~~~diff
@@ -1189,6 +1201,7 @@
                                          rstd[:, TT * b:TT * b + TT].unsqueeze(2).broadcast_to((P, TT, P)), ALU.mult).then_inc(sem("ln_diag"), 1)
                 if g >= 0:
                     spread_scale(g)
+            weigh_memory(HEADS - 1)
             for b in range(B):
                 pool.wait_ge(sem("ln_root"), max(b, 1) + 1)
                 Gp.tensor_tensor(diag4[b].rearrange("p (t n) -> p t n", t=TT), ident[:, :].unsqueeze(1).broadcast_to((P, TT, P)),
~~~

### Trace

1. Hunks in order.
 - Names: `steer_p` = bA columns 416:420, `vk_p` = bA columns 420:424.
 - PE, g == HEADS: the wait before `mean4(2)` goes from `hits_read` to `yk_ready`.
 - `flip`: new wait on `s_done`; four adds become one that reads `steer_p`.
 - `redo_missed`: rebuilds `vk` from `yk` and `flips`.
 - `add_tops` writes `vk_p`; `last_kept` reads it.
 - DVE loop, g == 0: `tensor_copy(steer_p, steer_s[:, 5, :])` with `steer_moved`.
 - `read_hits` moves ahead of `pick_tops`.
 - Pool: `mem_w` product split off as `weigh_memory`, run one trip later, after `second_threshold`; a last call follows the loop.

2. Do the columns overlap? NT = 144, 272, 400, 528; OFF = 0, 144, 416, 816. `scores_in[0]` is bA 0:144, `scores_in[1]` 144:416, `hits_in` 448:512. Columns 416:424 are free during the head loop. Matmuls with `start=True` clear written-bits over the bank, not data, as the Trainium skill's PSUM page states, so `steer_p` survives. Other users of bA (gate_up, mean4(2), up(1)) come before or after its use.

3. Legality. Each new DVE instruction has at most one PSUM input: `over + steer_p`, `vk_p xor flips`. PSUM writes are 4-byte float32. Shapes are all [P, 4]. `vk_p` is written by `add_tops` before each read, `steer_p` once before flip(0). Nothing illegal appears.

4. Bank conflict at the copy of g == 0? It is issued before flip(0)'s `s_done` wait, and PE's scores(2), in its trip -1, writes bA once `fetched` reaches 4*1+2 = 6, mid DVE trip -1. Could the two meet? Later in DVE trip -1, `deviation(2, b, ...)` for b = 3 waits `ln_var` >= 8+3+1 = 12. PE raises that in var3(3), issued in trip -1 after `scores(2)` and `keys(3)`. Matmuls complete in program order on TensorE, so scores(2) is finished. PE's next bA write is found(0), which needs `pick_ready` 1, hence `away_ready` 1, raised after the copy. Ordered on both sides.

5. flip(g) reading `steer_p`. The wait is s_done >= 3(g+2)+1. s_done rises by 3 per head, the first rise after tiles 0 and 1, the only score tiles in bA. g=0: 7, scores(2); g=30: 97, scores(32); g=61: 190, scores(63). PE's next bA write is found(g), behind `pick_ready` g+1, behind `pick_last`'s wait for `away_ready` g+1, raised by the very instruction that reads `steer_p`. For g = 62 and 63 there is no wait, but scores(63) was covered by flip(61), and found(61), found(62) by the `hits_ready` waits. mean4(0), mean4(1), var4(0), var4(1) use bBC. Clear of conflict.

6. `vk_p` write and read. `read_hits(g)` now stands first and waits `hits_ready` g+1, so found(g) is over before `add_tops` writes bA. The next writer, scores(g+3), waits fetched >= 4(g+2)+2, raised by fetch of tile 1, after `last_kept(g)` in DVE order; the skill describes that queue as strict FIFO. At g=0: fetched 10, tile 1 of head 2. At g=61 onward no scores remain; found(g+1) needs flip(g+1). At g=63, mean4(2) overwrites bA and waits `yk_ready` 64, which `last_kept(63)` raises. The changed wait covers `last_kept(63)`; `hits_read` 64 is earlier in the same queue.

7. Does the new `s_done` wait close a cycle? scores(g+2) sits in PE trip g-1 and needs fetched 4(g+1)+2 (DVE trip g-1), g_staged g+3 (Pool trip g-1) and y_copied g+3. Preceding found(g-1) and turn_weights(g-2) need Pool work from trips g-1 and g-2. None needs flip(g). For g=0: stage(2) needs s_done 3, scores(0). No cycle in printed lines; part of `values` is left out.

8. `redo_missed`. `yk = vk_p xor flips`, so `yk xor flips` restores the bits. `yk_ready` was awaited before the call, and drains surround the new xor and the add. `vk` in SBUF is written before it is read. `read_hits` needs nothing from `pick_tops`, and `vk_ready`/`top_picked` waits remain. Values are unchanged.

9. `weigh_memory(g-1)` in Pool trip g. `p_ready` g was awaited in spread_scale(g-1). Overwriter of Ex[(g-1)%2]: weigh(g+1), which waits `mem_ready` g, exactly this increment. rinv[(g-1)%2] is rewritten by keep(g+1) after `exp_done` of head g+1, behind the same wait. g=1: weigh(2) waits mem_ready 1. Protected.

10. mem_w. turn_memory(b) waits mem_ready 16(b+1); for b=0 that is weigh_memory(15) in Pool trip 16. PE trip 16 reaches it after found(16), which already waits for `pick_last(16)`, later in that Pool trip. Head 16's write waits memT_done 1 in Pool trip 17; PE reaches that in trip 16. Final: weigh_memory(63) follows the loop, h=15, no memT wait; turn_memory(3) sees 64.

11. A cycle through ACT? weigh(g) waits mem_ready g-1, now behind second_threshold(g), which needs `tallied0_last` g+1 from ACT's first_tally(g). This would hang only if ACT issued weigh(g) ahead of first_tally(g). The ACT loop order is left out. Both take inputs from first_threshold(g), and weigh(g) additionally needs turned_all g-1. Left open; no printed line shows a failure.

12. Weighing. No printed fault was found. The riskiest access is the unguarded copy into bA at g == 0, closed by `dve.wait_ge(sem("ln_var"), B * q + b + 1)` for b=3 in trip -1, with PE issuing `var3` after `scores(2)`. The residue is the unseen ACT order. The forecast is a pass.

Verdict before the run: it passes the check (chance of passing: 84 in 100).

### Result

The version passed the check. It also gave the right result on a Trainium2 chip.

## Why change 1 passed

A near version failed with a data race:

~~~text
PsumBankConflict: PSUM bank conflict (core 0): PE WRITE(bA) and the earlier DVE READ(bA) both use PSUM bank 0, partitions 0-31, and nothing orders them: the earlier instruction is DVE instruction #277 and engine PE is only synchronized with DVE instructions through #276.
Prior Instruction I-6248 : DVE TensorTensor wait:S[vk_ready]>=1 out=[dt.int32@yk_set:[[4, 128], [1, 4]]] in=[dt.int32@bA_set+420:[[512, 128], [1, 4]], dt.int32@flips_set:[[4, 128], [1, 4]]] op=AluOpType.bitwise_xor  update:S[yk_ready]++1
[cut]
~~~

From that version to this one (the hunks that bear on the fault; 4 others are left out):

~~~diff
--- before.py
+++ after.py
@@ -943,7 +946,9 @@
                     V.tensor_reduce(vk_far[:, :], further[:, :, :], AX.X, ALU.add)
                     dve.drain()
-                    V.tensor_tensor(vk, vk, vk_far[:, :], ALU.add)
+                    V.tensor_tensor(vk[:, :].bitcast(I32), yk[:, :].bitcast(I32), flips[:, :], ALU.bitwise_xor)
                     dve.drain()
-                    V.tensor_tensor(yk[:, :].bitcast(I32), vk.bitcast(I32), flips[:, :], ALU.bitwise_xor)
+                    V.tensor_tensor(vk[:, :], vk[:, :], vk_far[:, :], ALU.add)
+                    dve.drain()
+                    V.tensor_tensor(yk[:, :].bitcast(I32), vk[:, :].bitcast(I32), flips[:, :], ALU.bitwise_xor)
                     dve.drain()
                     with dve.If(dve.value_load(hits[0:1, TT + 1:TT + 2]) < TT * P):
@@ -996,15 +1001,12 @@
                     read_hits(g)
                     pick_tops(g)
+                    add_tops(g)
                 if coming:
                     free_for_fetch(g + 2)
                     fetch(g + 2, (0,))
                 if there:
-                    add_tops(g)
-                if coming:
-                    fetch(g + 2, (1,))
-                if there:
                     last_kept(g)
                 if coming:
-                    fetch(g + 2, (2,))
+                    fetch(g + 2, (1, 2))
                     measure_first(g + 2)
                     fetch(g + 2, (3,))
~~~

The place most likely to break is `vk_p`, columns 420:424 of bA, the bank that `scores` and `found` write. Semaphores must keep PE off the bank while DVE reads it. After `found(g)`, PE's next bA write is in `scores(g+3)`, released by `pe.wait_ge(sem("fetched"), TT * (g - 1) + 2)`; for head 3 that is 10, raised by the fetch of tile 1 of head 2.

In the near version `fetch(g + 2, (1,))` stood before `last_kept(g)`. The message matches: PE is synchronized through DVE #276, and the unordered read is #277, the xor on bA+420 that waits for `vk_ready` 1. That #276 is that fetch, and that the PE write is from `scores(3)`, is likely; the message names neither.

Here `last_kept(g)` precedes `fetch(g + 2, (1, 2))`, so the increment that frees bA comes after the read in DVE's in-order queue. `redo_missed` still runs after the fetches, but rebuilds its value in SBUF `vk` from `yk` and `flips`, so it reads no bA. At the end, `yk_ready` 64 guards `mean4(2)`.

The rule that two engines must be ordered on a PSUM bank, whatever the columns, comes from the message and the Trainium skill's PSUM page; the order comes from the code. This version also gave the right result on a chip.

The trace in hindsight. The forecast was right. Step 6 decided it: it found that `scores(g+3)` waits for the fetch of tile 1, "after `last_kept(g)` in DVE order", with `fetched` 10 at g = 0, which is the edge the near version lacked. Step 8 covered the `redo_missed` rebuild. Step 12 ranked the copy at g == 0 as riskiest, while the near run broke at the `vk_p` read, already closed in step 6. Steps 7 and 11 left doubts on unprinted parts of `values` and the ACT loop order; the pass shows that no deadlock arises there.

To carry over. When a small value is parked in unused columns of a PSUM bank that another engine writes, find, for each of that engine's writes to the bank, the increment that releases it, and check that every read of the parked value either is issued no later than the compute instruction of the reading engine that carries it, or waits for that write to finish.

****

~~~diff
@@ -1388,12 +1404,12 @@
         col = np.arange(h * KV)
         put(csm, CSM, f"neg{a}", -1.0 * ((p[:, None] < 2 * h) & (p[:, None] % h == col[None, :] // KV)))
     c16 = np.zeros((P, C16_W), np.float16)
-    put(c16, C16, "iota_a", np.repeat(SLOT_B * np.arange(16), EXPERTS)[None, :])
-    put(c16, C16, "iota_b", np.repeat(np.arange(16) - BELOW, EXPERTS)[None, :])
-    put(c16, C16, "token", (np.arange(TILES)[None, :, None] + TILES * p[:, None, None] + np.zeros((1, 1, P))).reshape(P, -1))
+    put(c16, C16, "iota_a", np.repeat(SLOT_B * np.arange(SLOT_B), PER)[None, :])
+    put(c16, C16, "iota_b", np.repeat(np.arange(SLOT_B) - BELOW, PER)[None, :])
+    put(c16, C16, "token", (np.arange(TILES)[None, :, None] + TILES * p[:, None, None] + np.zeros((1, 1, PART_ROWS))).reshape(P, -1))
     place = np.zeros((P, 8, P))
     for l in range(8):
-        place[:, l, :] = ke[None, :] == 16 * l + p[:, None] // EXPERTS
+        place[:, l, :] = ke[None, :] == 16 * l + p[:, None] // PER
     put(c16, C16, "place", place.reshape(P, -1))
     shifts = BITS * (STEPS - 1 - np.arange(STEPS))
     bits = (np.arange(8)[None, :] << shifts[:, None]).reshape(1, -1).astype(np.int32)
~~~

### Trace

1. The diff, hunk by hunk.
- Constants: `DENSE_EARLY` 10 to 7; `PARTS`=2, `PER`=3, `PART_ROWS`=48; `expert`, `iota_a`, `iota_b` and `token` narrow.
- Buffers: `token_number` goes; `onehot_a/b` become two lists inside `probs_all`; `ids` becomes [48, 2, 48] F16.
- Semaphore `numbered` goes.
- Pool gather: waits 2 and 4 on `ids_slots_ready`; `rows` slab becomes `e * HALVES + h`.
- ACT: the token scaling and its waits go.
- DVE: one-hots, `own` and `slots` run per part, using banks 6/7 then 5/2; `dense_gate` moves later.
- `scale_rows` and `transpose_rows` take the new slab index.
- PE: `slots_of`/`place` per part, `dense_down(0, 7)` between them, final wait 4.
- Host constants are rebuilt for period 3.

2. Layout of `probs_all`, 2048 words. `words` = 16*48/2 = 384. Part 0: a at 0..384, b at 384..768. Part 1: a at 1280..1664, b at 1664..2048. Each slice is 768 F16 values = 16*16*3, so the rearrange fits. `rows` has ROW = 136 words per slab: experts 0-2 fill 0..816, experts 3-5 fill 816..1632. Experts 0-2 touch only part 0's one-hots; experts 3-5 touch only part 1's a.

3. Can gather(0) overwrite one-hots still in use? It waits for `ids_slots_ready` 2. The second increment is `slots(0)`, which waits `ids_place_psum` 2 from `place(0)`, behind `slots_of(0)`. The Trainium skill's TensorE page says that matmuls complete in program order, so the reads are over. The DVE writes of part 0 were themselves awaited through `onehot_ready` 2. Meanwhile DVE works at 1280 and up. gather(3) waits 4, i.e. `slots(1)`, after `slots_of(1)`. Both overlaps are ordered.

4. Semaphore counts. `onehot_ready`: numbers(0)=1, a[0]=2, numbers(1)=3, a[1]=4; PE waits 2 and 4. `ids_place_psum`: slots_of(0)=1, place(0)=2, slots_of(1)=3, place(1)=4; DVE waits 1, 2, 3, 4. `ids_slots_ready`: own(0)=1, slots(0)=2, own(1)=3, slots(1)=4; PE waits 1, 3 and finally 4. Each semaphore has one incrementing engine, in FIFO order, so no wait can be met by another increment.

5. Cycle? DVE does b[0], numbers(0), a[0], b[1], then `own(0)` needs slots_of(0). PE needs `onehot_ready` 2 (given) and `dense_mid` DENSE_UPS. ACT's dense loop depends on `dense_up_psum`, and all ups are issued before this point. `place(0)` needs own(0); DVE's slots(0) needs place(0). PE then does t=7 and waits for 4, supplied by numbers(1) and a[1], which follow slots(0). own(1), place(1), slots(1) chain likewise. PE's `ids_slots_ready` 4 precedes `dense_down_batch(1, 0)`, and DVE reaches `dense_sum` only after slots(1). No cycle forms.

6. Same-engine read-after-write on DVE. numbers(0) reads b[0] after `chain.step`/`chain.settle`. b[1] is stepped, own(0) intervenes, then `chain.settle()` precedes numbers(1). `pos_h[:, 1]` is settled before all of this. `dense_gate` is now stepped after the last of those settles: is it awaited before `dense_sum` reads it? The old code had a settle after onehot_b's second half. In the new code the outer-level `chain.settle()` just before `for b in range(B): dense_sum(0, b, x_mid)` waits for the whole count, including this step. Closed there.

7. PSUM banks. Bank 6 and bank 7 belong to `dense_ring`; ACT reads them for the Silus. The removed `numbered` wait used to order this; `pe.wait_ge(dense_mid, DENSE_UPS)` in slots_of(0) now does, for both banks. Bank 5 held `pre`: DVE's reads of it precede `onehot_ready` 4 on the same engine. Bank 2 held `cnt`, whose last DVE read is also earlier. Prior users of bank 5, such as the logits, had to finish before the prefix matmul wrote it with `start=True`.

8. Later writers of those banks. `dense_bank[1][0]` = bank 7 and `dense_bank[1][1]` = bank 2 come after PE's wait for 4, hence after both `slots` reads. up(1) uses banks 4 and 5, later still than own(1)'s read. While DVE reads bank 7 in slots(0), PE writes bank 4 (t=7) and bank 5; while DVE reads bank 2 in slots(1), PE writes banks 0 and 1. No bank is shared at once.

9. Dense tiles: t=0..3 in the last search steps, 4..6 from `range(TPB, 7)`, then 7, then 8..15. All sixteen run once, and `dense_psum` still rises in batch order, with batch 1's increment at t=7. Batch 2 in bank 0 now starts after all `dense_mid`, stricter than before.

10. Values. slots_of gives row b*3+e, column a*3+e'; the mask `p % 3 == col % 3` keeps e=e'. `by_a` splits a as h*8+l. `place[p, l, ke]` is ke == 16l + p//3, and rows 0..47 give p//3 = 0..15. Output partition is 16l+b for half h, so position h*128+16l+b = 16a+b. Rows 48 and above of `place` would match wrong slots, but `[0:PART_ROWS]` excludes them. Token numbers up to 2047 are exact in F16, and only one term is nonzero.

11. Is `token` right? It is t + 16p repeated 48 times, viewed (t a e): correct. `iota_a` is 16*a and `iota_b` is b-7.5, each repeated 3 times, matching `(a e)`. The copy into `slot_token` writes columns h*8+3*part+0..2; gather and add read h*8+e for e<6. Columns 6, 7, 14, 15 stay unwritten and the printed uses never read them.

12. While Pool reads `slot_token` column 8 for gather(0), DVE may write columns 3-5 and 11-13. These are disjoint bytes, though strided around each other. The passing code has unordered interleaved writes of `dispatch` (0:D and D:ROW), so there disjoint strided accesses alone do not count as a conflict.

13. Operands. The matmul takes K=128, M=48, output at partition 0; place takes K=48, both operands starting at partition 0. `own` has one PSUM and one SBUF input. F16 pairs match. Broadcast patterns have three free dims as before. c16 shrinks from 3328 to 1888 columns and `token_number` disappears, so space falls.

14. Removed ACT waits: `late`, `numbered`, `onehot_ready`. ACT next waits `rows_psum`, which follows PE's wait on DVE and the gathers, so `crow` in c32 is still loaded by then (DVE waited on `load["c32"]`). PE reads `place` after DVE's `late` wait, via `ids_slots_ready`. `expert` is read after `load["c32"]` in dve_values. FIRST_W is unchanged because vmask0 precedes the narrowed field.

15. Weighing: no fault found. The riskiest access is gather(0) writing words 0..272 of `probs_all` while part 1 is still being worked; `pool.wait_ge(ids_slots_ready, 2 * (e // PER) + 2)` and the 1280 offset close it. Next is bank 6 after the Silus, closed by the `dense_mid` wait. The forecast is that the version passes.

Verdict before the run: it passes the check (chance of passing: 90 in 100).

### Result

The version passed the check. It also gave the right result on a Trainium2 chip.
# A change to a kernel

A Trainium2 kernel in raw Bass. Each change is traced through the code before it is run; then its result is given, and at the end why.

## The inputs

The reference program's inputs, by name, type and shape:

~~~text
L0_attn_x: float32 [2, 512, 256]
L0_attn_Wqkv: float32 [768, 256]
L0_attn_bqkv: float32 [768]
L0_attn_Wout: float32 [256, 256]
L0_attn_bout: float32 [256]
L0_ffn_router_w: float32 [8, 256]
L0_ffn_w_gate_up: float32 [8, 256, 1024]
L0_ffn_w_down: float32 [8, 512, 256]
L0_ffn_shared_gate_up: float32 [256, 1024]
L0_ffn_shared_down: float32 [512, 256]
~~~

****

**TRY IT**
Can you repeat, word for word, every line above from the one containing "- DVE loop, g" down to the one containing "4. Bank conflict", including both?

**YOUR SOLUTION**
 - DVE loop, g == 0: `tensor_copy(steer_p, steer_s[:, 5, :])` with `steer_moved`.
 - `read_hits` moves ahead of `pick_tops`.
 - Pool: `mem_w` product split off as `weigh_memory`, run one trip later, after `second_threshold`; a last call follows the loop.

2. Do the columns overlap? NT = 144, 272, 400, 528; OFF = 0, 144, 416, 816. `scores_in[0]` is bA 0:144, `scores_in[1]` 144:416, `hits_in` 448:512. Columns 416:424 are free during the head loop. Matmuls with `start=True` clear written-bits over the bank, not data, as the Trainium skill's PSUM page states, so `steer_p` survives. Other users of bA (gate_up, mean4(2), up(1)) come before or after its use.

3. Legality. Each new DVE instruction has at most one PSUM input: `over + steer_p`, `vk_p xor flips`. PSUM writes are 4-byte float32. Shapes are all [P, 4]. `vk_p` is written by `add_tops` before each read, `steer_p` once before flip(0). Nothing illegal appears.

4. Bank conflict at the copy of g == 0? It is issued before flip(0)'s `s_done` wait, and PE's scores(2), in its trip -1, writes bA once `fetched` reaches 4*1+2 = 6, mid DVE trip -1. Could the two meet? Later in DVE trip -1, `deviation(2, b, ...)` for b = 3 waits `ln_var` >= 8+3+1 = 12. PE raises that in var3(3), issued in trip -1 after `scores(2)` and `keys(3)`. Matmuls complete in program order on TensorE, so scores(2) is finished. PE's next bA write is found(0), which needs `pick_ready` 1, hence `away_ready` 1, raised after the copy. Ordered on both sides.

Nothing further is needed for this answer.